Comment #0 by feklushkin.denis — 2018-03-04T00:37:27Z
std.datetime.date.Date accepts int year as argument but silently strips it to short: this(int year, int month, int day) @safe pure { enforceValid!"months"(cast(Month) month); enforceValid!"days"(year, cast(Month) month, day); _year = cast(short) year; _month = cast(Month) month; _day = cast(ubyte) day; } It is need to add bounds check or change argument type.

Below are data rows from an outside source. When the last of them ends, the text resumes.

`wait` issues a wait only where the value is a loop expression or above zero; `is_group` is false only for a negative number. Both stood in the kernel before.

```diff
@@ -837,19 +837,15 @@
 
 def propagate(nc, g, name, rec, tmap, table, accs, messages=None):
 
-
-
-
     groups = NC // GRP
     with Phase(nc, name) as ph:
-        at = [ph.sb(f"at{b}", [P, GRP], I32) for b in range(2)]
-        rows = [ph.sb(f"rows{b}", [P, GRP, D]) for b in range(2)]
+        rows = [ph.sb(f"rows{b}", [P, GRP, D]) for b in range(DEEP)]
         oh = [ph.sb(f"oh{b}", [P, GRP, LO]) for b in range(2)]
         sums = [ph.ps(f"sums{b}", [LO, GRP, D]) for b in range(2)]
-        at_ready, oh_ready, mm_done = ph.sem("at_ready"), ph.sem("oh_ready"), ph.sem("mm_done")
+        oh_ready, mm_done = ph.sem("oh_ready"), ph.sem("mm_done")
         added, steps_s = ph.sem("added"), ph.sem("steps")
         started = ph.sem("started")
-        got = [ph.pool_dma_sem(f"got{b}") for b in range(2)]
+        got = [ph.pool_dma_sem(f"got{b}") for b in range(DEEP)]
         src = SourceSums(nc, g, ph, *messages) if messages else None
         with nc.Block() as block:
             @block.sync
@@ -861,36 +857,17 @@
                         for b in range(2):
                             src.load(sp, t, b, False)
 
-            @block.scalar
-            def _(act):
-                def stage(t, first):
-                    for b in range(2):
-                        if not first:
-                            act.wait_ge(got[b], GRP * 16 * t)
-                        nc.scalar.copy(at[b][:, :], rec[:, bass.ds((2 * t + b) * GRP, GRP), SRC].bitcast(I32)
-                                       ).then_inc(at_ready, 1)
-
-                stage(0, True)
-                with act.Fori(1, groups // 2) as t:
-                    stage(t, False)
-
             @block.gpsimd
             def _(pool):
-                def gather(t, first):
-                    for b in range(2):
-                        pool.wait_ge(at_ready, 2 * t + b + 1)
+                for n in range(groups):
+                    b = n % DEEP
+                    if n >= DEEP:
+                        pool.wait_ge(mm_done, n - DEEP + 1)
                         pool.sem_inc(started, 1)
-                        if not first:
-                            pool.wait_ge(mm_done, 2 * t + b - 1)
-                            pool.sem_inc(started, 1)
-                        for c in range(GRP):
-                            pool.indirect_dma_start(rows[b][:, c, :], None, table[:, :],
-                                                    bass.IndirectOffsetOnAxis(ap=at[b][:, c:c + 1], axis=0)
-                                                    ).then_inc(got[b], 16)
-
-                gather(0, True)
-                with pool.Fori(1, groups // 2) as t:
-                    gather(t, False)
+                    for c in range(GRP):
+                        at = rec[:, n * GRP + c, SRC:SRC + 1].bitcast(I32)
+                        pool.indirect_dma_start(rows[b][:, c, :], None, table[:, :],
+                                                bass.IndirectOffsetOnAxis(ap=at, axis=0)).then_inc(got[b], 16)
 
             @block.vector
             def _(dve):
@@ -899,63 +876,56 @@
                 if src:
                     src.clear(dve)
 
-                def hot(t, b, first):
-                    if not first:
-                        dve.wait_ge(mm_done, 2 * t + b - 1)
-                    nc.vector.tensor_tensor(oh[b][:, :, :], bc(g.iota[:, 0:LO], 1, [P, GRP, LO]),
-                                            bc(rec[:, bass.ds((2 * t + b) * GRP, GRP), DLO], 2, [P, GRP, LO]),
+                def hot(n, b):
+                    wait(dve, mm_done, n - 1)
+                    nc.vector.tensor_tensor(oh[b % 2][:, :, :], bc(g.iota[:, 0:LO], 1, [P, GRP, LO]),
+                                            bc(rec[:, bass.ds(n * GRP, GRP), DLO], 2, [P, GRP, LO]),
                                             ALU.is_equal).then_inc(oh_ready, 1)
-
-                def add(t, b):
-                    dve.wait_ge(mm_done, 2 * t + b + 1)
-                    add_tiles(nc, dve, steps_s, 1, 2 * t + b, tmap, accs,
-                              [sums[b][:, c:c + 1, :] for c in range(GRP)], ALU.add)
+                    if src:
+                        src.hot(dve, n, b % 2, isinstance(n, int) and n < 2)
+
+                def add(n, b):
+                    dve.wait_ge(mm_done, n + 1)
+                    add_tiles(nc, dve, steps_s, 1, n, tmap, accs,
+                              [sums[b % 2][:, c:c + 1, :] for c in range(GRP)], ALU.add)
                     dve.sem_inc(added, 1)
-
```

Comment #1 by issues.dlang — 2018-03-04T00:58:48Z
What is the use case where this matters? The various constructors in std.datetime accepts int in order to avoid forcing casts when calling the constructor (especially since when it was first added to Phobos, VRP didn't exist, so passing integer literals to a short was an error even if they fit). The documenattion makes it pretty clear that Date does not support values beyond what a short can hold, and it would be highly abnormal to pass anything which did not fit in that range. Why should Date care about checking that it isn't given a ridiculous number for the year, especially when the result is still a perfectly valid Date?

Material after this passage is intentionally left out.